进了门是一个小院子,青石青瓦,不大倒是干净得很,左边种了些草木,并不名贵但也看得出用心打理过,右边有一口水井,如此一眼便将院子看到头了。

院子后面是二层的小楼,里面也没见有什么人伺候着,我便直接进去,打量了一圈上了二楼。扶梯上去是一个小厅,大概楼里从不进外人,寝室的门只虚掩着,人躺在床上睡着,没被吵醒,该是睡得沉。

榻上人只着青色寝衣,脸侧着唇色也有些苍白,眉拢着,确实有几分病颜。我还没见过他这幅样子,当初刚到我身边服侍是也不过半大少年,却沉稳得很,历练了这些年,愈发可靠。

如今换了寻常装扮,竟像个清贵人家的少年。

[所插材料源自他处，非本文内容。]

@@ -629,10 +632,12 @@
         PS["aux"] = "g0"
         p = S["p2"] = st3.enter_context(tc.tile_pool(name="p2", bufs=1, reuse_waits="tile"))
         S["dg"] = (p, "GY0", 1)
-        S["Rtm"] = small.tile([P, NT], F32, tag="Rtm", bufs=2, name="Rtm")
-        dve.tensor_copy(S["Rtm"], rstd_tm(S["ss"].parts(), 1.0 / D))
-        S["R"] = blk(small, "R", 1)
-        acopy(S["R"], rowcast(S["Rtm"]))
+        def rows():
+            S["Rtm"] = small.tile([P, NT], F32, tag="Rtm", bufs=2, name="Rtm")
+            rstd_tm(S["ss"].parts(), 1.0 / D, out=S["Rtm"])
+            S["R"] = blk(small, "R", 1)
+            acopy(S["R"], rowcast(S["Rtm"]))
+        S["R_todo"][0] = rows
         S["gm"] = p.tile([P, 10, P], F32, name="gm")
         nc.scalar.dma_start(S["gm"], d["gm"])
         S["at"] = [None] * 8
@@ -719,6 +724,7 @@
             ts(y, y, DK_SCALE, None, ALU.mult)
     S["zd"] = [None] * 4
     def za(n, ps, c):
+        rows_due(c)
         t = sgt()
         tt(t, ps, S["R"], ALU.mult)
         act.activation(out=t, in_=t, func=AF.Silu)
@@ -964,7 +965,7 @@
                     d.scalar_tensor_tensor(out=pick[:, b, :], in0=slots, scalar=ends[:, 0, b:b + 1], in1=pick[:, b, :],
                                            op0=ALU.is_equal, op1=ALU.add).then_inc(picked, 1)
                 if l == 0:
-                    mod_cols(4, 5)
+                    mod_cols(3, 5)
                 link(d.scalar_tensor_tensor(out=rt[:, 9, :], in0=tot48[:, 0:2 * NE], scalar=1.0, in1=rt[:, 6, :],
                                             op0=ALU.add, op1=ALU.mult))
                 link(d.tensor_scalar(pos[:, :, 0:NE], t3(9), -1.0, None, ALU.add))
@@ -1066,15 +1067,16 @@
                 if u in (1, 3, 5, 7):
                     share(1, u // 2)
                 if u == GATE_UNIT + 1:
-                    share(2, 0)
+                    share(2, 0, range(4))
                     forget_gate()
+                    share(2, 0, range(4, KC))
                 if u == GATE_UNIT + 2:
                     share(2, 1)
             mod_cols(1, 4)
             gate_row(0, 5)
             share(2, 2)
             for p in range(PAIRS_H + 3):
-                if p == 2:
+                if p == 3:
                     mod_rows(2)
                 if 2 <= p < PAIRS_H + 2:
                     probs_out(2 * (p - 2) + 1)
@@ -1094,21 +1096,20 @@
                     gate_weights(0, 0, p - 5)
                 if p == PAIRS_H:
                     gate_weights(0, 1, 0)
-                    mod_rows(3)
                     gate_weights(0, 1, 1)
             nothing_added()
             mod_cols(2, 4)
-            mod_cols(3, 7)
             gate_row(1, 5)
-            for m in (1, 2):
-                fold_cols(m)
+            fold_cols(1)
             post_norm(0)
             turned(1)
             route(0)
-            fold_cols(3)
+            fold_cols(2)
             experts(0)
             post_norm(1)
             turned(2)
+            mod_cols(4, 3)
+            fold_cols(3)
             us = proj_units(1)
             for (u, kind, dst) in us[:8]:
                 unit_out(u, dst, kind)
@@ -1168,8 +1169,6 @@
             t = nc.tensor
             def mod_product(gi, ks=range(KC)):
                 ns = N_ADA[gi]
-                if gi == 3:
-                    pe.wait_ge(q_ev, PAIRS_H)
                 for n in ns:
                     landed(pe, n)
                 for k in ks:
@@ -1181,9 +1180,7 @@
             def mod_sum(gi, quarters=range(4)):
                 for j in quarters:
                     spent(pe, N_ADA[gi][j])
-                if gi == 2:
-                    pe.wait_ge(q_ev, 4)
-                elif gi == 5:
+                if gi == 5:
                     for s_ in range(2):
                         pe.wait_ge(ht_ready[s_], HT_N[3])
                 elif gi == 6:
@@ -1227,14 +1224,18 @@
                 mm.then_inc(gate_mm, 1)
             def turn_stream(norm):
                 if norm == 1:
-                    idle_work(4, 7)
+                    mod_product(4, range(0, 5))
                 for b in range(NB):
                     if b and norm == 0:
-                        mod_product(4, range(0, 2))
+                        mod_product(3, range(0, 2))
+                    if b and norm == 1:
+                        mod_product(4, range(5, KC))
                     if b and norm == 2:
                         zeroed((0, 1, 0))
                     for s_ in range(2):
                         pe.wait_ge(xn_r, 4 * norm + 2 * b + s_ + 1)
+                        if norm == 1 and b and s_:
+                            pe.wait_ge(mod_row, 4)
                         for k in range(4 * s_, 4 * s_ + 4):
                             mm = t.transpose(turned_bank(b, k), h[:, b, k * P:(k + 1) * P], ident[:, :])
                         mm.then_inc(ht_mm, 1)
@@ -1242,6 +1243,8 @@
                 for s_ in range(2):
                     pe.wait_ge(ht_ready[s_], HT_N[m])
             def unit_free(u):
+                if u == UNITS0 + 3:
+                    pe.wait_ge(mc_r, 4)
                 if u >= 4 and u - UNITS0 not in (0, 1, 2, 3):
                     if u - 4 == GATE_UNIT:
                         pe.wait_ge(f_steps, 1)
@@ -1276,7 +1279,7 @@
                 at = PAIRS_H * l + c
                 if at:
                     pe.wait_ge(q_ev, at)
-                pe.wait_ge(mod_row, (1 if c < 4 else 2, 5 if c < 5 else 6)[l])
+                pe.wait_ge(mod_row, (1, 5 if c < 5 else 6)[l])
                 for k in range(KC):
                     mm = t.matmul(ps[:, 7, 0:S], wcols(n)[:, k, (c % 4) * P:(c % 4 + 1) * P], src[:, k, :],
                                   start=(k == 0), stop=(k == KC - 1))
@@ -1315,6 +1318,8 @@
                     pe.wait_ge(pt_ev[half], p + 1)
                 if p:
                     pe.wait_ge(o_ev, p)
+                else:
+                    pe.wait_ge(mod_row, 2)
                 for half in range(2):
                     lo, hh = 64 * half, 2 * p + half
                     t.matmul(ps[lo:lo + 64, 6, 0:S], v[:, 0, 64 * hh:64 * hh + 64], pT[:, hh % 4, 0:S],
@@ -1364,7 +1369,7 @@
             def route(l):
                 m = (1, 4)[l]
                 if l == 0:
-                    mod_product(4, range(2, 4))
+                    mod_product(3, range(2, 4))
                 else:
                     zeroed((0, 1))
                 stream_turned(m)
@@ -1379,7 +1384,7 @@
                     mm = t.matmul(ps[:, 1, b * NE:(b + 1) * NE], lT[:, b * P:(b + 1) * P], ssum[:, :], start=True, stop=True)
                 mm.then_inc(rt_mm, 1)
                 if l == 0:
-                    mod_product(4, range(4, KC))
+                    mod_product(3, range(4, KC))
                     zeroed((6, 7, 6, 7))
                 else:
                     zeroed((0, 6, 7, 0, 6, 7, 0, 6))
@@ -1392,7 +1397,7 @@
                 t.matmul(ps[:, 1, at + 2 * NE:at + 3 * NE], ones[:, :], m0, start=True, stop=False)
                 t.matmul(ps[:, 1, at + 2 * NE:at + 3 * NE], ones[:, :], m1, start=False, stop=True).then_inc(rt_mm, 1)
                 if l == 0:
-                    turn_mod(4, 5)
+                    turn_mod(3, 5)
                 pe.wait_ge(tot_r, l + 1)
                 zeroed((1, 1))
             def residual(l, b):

想来如果当初宋家没出那档子事,如今宋不疑也确实是个在闺中读读闲书买买胭脂的公子罢了,又或者这个年纪也可能嫁人作新妇,宋家算不上什么名门望族,却也是有官身的,门当户对也不会愁吃穿,想来过得也会不错。

我也不急着叫醒他,见桌案上放着几本书,就坐过去随手翻动起来。就是几本寻常的左传史记,本是闲来无事随便看看,却又觉得不大对。

我在宫中看的书一般都是皇宫藏书阁的,与外面的书并不流通。这几本虽是随处可见的书,却也是宫中制造的痕迹。

宋不疑如若是看得什么禁书,我倒觉得还合理了,毕竟禁书外面是难寻得到的,只能从宫中带出来。可左传史记不是每个书店都有,何必大费周折从宫中带出来呢?

我还在想,床上人却醒了,大概还发热着,脸睡得红扑扑的。迷茫之间看到我坐在桌案前,骇了一跳,连忙要起身行礼。

我知道他倔得很,说也是不听,只得上前按住他,把他按回床上。

“皇上什么时候来的?怎么来奴才这里了?”

“我听小安子说你病得厉害,来看看你,顺便出宫散散心。”

宋不疑听我说话的时候瞄了一眼房间,一向喜怒不形于色的宋主管受了病,来不及掩饰心情。实在是心虚的模样。

又想着从踏进这个院子第一步,就总给我一种适合小夫妻过日子的感觉,打量了一会他紧张的脸:

“宋不疑,你不会背着朕在外面养了人吧?”

眼前人的身子一下子紧绷起来,半天吐不出一个字,耳尖却红了。

我又往后靠了靠:“真养了也无妨,你也到了这个年纪了,有心上人是人之常情。朕不跟太后说便是。”